No, Stuart never neglected her either in bed or out of it, something for which, if the stories she heard from other women were to be believed, she ought to be extremely grateful. And of course she was.
But the house, the allowance, the car, all of them were things she sometimes felt she would gladly have bartered just for the opportunity to sit down with Stuart and talk to him, to have her opinions sought and valued, to feel that he regarded her as an equal partner in their relationship, and that she mattered to him not because she was his wife, but because she was herself!
He was in the kitchen when she walked in, still an extraordinarily handsome man, his thick once-blond hair silver-grey now, the reading glasses he still pretended he did not really need adding an extra touch of subtle sexuality to his features. He always had been and always would be the kind of man who drew women’s glances, and, although he might deny it, Alice knew that there was that little touch of vanity in his make-up that meant that he needed their female recognition of his maleness.

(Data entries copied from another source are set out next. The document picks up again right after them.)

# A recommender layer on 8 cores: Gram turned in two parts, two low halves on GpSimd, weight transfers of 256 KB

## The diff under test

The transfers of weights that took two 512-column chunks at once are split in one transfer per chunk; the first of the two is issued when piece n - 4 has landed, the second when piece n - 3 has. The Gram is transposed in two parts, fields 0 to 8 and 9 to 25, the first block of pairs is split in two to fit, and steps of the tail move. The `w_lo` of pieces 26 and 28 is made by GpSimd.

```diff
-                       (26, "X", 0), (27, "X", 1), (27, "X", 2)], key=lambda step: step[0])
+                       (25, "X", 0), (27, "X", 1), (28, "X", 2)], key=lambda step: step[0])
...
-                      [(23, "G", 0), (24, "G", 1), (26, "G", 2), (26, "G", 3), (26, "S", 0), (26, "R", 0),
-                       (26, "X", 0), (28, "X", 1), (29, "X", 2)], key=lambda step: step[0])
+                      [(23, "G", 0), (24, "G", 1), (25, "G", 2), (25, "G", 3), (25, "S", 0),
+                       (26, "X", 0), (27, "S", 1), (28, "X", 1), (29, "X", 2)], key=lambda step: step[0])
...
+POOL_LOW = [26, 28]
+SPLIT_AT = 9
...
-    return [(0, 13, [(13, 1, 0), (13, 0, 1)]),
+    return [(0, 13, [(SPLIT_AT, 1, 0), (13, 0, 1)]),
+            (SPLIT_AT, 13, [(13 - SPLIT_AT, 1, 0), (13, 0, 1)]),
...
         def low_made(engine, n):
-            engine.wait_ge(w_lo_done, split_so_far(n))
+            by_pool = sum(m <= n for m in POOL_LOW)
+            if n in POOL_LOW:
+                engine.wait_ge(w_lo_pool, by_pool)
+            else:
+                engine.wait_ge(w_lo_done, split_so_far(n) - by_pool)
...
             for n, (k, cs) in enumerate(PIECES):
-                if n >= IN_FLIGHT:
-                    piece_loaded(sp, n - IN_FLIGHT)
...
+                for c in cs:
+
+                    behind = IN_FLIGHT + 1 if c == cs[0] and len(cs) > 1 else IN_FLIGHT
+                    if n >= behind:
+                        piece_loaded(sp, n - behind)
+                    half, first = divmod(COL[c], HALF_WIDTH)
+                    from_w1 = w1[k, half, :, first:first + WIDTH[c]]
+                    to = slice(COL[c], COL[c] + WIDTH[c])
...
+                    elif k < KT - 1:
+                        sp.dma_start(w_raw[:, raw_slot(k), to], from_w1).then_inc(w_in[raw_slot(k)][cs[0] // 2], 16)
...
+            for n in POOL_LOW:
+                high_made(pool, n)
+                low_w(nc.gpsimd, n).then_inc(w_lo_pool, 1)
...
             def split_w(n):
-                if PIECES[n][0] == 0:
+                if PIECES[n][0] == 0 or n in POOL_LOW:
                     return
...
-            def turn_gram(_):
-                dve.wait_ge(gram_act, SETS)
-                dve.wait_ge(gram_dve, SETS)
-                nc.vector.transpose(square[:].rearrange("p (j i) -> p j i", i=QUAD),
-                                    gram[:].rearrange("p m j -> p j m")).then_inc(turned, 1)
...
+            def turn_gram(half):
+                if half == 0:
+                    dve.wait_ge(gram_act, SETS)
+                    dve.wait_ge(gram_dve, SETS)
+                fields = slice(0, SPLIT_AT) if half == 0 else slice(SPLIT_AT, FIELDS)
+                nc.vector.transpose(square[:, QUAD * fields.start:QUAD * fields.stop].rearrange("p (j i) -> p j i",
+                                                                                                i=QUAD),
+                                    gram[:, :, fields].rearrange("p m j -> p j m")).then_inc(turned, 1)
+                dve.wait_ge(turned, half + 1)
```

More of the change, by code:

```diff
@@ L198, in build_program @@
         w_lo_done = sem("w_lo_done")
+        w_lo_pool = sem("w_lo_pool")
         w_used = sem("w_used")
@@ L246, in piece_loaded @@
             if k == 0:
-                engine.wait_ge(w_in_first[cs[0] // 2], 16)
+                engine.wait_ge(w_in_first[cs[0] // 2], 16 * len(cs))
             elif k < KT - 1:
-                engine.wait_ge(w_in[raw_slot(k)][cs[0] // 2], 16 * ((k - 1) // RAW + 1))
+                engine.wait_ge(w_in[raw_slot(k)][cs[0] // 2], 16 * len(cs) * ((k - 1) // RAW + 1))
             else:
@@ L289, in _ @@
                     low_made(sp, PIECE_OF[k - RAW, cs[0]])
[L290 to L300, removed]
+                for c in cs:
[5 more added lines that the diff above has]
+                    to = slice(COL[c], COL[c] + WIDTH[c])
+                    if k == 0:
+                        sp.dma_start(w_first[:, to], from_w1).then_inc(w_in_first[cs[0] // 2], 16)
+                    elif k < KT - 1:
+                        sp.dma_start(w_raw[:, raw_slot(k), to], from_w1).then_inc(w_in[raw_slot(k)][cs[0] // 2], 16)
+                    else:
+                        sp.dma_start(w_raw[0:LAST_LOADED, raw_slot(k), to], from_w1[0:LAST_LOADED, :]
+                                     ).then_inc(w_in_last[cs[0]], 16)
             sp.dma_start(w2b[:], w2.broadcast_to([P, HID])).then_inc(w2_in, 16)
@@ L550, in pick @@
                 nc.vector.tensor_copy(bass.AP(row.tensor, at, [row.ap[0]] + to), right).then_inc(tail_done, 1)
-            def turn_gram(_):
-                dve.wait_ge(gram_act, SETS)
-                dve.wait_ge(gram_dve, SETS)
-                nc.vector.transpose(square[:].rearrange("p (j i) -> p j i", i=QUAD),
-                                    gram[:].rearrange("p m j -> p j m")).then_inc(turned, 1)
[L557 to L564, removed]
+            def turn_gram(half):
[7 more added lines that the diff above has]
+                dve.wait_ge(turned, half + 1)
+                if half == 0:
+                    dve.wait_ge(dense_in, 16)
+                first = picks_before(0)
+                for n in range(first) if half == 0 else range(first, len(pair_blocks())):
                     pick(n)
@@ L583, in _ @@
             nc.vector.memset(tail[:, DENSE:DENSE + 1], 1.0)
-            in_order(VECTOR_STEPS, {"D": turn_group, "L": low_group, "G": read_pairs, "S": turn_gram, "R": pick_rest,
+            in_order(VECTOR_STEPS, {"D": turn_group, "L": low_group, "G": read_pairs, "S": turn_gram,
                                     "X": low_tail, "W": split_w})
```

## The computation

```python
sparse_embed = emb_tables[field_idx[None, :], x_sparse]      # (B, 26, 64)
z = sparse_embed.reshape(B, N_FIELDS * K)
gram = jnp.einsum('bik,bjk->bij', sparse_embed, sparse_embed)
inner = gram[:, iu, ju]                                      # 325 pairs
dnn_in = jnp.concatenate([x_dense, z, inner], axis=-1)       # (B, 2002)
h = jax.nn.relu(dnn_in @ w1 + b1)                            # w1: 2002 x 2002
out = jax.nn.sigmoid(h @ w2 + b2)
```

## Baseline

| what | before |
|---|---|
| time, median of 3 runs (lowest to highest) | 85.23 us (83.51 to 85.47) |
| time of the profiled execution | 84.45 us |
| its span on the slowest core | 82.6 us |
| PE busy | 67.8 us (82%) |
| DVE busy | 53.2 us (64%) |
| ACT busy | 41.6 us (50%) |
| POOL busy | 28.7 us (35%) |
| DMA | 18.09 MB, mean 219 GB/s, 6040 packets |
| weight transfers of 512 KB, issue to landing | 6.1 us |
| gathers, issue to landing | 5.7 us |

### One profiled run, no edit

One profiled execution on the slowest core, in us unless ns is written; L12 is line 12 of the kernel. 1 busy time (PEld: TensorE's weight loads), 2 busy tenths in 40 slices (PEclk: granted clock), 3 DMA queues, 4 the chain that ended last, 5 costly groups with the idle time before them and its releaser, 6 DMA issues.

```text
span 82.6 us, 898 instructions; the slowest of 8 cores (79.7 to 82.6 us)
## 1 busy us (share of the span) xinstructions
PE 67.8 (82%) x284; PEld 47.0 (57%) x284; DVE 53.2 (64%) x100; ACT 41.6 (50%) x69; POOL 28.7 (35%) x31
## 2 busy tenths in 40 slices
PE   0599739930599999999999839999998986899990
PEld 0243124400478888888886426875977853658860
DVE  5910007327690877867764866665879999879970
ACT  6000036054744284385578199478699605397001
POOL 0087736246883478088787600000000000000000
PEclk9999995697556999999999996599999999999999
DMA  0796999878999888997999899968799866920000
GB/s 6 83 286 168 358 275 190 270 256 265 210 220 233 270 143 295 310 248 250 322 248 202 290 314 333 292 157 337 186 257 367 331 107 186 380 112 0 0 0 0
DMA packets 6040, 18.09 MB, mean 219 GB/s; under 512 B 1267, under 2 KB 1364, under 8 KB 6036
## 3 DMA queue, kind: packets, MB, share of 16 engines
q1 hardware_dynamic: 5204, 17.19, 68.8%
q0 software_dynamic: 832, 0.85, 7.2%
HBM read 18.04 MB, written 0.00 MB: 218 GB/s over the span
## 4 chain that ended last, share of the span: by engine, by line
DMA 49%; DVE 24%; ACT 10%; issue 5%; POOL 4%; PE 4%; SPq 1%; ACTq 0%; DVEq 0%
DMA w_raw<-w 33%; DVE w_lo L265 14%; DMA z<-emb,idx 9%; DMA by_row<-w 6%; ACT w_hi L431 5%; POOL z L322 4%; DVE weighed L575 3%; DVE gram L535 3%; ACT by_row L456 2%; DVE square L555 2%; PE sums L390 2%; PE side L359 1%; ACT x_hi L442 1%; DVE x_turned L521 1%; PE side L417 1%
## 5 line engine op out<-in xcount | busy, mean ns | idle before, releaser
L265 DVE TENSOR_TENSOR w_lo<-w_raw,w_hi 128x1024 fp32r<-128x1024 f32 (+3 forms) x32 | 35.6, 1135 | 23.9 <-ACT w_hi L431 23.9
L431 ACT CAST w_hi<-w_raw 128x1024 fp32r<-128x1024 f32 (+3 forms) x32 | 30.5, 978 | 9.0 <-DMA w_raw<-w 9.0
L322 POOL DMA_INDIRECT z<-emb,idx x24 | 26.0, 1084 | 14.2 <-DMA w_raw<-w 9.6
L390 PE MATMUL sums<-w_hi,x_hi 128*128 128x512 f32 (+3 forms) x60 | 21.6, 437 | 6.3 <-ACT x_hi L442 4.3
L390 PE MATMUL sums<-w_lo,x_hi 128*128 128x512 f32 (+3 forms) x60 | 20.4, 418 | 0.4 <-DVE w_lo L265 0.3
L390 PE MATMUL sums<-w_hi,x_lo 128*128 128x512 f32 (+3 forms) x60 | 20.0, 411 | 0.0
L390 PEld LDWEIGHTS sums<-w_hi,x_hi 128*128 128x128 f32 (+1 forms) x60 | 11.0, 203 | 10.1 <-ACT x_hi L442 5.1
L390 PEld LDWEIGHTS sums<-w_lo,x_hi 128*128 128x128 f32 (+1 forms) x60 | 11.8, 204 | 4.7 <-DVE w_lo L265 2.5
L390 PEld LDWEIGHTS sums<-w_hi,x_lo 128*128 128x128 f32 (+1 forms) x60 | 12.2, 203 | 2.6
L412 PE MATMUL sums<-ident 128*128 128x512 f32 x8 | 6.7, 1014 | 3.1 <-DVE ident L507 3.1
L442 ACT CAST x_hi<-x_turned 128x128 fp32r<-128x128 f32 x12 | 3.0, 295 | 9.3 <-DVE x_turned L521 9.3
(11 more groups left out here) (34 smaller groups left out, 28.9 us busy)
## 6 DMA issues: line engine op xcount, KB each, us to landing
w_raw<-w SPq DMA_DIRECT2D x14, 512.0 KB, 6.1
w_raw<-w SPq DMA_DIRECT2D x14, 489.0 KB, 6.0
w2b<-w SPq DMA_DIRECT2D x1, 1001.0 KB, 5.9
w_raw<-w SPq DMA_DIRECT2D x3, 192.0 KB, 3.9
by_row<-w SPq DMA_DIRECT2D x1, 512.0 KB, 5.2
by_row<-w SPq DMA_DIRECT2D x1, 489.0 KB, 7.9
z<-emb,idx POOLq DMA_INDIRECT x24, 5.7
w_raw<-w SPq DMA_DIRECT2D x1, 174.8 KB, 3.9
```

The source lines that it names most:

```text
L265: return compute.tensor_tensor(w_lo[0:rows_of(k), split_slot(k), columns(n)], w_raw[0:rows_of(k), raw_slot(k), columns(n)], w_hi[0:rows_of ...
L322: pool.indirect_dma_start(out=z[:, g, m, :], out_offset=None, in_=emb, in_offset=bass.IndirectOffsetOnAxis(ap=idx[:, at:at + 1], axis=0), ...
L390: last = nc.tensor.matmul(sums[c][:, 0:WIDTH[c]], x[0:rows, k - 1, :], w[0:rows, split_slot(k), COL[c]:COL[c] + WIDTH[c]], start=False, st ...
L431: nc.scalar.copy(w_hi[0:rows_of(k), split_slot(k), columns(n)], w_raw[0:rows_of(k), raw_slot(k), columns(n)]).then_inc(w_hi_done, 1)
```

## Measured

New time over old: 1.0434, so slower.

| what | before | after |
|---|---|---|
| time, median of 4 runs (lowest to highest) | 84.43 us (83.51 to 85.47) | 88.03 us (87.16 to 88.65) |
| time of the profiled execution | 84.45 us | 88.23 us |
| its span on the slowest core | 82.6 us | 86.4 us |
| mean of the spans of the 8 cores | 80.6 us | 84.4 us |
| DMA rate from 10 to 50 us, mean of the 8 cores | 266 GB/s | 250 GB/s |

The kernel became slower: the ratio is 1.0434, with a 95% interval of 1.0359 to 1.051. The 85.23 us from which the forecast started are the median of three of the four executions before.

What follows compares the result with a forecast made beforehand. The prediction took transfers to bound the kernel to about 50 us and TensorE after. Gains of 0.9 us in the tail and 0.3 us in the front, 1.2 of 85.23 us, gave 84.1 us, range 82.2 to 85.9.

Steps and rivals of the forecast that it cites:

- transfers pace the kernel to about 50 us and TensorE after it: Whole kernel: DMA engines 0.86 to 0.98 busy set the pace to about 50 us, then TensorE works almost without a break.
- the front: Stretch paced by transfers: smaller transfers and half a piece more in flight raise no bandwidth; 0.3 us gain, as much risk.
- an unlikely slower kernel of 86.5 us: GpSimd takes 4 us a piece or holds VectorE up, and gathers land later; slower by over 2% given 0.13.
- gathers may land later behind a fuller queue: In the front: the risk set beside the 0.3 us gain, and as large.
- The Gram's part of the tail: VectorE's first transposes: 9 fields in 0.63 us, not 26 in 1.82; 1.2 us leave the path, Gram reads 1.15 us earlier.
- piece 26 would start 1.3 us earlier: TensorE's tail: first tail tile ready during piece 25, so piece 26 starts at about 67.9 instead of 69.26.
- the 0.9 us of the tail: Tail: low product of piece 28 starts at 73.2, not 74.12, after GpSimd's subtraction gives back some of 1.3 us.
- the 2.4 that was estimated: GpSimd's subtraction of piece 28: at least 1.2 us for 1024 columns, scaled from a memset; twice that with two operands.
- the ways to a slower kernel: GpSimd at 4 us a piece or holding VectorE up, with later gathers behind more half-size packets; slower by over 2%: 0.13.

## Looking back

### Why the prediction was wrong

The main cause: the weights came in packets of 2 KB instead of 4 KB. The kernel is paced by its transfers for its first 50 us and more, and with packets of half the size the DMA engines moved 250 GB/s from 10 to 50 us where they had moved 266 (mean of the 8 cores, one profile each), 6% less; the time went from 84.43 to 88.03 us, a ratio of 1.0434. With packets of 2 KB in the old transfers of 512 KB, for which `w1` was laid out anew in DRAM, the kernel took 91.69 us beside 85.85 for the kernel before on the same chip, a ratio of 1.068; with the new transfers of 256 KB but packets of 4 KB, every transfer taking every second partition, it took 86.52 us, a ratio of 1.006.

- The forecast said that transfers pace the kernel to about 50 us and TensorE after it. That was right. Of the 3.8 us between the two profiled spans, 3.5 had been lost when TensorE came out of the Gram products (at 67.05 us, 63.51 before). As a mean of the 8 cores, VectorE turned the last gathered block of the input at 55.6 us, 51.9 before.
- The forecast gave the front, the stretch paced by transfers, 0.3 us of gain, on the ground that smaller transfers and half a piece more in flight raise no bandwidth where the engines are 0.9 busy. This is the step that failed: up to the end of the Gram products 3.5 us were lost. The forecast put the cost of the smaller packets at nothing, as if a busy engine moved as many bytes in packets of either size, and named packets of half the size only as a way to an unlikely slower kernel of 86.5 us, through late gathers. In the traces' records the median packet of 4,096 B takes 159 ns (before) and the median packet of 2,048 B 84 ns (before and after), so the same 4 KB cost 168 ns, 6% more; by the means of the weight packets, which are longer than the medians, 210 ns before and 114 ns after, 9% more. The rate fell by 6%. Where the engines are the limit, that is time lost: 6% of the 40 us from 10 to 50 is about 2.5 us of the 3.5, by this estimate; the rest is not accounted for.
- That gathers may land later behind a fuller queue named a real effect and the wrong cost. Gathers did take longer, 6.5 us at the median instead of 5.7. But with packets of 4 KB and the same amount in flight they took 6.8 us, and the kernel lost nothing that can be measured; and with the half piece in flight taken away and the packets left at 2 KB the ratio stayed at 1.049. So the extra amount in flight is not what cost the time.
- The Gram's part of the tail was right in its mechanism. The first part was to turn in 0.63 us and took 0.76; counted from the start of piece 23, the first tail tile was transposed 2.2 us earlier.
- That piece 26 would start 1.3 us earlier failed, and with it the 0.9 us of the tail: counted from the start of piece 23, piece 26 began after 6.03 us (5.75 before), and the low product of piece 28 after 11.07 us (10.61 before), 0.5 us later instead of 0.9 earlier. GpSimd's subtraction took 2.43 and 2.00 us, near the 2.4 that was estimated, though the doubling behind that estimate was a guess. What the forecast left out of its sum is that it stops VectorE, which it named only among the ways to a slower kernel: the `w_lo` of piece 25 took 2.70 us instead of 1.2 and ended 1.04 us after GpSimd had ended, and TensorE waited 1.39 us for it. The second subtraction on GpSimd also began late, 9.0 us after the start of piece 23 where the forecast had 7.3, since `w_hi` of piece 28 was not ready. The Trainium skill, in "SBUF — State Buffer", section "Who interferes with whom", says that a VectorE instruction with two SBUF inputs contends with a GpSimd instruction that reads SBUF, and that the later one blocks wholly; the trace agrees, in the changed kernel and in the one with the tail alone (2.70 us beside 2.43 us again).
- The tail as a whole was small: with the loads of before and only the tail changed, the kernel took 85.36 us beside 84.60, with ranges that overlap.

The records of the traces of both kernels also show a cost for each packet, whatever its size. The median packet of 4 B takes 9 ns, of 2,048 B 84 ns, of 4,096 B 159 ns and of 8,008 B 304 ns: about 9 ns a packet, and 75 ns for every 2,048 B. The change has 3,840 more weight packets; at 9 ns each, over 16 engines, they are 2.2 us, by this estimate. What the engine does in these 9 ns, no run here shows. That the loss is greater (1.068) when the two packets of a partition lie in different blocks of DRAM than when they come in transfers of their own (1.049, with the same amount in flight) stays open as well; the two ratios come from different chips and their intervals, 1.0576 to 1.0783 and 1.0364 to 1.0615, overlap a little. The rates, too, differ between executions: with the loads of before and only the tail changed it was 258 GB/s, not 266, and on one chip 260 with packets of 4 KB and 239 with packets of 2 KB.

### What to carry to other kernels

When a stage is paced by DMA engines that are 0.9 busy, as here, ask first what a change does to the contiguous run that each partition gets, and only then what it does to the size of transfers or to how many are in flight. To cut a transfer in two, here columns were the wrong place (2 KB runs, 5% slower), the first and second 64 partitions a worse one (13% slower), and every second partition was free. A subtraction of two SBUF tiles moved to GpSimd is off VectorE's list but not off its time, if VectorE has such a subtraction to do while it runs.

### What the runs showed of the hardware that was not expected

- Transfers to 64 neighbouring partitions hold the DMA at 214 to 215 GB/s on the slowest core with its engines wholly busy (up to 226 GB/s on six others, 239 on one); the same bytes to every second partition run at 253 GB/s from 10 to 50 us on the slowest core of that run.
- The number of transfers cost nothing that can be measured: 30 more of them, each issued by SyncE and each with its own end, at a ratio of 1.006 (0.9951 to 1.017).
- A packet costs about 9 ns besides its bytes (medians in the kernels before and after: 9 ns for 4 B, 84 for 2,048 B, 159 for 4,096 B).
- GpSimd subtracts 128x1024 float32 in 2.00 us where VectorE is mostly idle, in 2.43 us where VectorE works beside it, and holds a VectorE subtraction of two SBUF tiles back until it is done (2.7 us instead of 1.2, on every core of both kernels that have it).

As he saw her he shuffled the papers he had been reading and stood up.
‘Have you been in long?’ Alice asked.
‘A couple of hours. When I realised it was your night out with the others, I went down to the gym for an hour.’
Unlike her, Stuart was something of a gym fanatic, his body still lean and muscular. Alice had at one stage endeavoured to become more exercise conscious, but Stuart had laughed at her, refusing to take her seriously.